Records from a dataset
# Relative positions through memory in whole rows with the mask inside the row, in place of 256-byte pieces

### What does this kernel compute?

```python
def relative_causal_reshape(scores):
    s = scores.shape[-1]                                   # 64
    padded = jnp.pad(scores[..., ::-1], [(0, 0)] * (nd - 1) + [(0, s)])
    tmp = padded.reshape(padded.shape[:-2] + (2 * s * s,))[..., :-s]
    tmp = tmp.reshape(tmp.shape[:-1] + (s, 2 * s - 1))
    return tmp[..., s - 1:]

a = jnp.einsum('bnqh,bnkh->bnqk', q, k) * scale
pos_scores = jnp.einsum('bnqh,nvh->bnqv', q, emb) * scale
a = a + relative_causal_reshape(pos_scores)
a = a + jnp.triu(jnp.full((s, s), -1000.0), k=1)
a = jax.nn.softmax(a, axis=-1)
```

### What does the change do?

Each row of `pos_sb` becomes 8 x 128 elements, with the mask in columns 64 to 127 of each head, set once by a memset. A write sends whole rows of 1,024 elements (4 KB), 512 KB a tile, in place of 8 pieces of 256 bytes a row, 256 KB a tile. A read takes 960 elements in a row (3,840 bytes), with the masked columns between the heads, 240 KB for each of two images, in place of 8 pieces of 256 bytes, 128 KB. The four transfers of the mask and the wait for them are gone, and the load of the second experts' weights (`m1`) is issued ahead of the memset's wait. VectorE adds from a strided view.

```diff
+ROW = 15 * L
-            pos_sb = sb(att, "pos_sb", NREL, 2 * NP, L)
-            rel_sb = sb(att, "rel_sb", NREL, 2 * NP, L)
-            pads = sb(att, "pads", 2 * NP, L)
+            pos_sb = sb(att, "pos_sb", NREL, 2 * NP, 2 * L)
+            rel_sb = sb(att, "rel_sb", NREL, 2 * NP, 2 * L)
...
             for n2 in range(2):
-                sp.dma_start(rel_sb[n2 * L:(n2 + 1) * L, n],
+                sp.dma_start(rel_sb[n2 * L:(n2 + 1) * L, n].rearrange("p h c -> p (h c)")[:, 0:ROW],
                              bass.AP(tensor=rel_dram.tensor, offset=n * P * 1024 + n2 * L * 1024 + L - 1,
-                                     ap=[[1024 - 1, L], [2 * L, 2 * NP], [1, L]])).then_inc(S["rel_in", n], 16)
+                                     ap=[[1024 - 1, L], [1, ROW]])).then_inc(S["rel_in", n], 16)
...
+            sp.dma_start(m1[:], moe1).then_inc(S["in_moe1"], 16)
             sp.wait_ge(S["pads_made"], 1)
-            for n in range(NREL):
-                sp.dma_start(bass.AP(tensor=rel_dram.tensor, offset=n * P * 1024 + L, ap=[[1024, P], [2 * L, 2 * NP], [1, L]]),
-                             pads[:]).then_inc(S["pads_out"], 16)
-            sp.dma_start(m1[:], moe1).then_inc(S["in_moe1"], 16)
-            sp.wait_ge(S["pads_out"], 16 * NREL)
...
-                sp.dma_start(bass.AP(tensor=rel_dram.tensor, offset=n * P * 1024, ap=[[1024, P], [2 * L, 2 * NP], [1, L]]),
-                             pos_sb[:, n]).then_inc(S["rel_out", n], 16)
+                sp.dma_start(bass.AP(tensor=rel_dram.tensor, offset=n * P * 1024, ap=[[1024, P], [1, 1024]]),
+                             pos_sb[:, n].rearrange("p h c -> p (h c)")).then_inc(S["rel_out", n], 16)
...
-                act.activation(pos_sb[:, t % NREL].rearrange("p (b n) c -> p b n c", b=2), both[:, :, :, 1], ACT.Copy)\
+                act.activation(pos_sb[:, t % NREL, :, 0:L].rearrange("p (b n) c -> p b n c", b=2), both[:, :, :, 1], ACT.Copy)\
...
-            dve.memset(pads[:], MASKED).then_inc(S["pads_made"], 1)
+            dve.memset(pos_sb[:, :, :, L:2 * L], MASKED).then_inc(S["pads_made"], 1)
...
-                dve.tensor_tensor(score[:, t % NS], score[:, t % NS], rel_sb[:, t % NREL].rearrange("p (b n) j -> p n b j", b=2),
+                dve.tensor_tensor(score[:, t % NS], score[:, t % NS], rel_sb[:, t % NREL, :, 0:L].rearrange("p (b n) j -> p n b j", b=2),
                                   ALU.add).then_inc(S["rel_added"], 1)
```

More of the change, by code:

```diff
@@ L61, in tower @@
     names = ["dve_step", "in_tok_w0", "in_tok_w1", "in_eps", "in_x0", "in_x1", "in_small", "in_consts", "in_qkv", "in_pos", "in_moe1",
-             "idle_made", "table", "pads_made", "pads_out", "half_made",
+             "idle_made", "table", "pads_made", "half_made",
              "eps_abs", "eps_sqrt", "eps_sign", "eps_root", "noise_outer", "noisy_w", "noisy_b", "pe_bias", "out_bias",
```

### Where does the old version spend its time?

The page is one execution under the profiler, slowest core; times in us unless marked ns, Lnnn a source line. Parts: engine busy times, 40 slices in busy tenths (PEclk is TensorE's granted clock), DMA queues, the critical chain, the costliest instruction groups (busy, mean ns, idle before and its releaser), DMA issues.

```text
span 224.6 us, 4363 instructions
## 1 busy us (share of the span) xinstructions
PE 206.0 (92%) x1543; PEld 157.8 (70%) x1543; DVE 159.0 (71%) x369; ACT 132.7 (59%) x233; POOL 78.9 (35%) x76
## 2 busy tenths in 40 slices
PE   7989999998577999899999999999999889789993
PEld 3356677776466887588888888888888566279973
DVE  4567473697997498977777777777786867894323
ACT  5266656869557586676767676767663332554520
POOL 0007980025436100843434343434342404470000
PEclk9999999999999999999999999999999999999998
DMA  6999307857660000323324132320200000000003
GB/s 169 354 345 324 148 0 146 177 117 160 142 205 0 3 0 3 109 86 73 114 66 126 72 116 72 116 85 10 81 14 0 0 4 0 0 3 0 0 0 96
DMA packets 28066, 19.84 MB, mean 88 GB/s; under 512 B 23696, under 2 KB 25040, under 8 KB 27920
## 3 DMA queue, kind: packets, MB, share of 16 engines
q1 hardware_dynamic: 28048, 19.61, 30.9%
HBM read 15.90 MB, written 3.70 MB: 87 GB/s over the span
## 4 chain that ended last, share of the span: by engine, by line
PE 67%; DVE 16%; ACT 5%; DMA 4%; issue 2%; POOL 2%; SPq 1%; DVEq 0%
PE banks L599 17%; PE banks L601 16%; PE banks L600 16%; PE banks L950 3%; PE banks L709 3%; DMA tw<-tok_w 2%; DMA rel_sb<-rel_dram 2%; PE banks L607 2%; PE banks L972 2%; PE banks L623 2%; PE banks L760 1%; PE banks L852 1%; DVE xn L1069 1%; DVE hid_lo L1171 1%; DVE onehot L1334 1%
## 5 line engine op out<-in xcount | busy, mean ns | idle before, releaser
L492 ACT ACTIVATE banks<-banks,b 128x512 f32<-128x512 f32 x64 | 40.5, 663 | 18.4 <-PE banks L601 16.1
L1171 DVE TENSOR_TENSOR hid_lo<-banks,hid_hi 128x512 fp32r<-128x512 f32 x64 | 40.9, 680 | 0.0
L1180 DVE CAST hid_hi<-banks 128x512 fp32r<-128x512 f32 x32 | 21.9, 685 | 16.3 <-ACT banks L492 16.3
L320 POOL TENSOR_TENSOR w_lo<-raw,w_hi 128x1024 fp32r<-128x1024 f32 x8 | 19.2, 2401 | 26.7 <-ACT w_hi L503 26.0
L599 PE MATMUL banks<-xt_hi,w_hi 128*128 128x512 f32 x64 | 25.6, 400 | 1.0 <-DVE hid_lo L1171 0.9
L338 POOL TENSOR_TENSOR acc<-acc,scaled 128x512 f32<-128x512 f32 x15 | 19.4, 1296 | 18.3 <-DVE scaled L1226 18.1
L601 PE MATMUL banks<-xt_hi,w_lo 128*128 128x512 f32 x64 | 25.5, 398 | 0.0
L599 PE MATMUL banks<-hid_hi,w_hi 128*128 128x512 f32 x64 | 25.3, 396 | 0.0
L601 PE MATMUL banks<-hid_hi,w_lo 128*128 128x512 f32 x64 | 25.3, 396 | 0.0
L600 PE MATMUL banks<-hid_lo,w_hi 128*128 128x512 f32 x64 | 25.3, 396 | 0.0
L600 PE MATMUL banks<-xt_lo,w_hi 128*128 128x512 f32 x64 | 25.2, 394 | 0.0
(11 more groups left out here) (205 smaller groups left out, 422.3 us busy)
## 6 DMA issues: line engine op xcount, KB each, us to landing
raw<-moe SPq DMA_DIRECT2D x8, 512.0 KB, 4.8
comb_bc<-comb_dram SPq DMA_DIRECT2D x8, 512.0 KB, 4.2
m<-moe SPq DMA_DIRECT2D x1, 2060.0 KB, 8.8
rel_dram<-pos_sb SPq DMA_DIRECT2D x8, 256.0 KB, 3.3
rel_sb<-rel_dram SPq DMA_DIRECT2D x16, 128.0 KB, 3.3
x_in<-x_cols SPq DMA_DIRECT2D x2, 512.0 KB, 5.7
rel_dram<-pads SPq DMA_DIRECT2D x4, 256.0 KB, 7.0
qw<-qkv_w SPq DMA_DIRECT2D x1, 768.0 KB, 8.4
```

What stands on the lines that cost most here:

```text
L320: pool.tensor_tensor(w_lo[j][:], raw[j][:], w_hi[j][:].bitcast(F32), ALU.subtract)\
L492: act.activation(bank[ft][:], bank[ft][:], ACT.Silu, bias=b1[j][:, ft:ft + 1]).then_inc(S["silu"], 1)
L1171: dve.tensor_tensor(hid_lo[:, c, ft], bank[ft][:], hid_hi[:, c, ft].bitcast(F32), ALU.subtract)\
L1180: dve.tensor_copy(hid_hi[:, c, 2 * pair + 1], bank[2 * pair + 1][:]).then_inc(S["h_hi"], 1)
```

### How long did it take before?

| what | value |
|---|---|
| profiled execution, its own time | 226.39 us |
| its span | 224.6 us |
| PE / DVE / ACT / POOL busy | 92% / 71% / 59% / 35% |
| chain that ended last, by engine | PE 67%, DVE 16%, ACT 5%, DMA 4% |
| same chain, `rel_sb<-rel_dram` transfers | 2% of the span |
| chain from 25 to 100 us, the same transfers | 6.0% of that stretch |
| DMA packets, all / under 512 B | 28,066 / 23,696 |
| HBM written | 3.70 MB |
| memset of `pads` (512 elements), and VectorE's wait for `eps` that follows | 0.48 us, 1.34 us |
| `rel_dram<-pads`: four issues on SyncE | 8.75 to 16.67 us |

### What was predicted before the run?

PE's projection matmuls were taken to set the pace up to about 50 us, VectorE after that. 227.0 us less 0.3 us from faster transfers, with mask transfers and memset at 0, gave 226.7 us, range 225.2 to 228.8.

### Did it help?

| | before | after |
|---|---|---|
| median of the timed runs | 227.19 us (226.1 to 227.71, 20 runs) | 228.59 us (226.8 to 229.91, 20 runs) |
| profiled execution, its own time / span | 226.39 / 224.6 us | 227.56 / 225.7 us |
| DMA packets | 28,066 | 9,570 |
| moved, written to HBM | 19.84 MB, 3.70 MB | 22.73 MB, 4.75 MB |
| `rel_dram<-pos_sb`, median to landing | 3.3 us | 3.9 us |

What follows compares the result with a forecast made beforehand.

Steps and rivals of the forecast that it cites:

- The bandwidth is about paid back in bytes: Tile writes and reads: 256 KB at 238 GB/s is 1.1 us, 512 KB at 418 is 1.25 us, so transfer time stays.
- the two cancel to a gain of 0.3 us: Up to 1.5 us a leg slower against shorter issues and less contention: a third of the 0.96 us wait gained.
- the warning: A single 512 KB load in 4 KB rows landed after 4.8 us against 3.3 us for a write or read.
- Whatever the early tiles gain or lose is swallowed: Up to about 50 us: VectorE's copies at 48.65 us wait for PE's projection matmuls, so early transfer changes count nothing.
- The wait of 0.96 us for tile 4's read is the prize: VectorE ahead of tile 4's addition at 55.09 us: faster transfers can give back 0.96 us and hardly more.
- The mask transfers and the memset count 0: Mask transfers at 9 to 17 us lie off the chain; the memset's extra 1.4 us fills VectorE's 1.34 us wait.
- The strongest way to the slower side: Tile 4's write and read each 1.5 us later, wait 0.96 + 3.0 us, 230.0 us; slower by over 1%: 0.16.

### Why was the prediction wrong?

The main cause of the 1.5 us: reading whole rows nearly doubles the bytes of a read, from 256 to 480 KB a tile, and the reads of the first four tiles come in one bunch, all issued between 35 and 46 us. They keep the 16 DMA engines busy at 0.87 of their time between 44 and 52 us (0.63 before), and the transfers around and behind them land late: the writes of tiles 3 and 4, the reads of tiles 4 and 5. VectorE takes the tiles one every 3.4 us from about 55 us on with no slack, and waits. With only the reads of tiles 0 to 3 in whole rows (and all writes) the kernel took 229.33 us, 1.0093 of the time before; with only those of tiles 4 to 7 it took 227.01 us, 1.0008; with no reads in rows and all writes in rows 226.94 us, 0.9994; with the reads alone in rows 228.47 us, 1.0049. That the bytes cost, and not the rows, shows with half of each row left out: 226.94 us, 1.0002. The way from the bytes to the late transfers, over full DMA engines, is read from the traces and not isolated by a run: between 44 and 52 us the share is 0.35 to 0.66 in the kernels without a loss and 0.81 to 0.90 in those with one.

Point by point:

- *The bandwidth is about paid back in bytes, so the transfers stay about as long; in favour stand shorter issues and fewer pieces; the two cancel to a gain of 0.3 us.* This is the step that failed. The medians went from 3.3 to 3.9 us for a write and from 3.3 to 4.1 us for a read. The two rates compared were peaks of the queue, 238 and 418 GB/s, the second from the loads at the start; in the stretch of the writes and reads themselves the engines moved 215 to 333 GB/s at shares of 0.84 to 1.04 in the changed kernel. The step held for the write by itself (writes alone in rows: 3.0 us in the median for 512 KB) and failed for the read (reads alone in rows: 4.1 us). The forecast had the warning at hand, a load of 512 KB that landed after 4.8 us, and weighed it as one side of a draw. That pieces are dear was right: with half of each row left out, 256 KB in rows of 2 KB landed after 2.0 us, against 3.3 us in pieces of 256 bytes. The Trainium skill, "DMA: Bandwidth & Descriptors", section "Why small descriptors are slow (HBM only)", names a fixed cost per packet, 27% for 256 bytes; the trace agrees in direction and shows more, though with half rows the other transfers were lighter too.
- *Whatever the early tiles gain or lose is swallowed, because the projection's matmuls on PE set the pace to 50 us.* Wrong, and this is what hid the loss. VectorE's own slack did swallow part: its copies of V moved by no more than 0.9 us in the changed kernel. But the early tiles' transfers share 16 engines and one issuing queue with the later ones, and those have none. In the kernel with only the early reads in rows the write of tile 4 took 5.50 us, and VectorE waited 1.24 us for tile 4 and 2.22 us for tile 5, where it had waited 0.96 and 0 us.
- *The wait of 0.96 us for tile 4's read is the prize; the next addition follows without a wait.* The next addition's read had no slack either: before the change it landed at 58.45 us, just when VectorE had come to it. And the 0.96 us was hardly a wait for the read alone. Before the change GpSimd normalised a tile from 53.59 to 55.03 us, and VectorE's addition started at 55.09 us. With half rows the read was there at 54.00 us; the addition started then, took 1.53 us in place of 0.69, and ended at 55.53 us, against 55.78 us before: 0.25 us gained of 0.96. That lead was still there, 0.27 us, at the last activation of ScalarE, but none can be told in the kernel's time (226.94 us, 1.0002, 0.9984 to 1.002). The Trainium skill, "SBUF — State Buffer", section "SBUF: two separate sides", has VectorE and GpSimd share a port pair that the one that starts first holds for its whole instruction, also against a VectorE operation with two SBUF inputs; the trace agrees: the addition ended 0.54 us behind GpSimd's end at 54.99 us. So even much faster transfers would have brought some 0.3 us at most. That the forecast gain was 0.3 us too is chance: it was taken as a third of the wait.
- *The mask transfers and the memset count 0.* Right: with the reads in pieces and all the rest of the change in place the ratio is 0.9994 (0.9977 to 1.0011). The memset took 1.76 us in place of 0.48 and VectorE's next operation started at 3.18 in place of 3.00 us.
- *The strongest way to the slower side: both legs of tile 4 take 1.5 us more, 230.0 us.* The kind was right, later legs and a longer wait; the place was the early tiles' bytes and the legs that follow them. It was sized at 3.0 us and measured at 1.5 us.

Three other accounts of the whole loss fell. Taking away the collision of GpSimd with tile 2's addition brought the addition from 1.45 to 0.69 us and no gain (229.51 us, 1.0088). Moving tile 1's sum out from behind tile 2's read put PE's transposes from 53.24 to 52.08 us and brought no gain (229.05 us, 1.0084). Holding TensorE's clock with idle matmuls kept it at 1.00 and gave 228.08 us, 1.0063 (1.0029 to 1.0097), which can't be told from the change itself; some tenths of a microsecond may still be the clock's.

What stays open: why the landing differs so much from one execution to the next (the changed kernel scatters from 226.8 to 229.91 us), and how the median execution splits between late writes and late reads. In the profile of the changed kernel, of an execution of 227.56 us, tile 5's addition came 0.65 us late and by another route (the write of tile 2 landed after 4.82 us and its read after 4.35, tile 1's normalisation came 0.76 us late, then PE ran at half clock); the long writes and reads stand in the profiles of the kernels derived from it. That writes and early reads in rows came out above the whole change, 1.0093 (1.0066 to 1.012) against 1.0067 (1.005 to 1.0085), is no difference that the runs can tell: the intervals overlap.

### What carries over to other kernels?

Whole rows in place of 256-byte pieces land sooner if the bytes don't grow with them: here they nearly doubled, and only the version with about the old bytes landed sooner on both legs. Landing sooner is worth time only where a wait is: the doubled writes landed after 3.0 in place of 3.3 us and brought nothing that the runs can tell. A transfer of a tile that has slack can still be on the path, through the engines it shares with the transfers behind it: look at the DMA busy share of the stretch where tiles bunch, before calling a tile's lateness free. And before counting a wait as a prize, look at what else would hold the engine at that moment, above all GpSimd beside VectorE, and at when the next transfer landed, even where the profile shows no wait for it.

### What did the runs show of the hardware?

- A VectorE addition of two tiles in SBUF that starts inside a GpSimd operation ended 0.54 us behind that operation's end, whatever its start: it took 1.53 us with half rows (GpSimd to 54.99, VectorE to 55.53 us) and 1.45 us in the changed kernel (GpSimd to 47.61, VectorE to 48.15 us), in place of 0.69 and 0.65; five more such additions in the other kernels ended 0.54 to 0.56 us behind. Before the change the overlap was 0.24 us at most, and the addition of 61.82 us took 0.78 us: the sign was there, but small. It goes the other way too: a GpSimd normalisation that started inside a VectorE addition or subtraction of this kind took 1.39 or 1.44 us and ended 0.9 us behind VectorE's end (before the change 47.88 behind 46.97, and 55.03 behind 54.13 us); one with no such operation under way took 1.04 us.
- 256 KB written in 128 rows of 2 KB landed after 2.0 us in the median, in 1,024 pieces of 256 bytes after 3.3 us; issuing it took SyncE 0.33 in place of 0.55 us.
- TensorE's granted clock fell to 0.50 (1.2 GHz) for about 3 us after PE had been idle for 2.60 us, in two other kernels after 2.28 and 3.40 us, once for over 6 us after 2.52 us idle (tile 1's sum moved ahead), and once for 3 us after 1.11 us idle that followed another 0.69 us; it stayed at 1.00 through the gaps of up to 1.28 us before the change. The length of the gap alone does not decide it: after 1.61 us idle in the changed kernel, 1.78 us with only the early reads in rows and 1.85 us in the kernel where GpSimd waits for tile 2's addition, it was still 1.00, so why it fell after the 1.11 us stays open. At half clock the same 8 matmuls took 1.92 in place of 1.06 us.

◆ DESCRIPTION OF THE TASK ◆
All lines in the data above from the one with "that stretch |" through the one with "before | after |" must be repeated exactly, and no others.

◆ OUTPUT ◆
| chain from 25 to 100 us, the same transfers | 6.0% of that stretch |
| DMA packets, all / under 512 B | 28,066 / 23,696 |
| HBM written | 3.70 MB |
| memset of `pads` (512 elements), and VectorE's wait for `eps` that follows | 0.48 us, 1.34 us |
| `rel_dram<-pads`: four issues on SyncE | 8.75 to 16.67 us |

### What was predicted before the run?

PE's projection matmuls were taken to set the pace up to about 50 us, VectorE after that. 227.0 us less 0.3 us from faster transfers, with mask transfers and memset at 0, gave 226.7 us, range 225.2 to 228.8.

### Did it help?

| | before | after |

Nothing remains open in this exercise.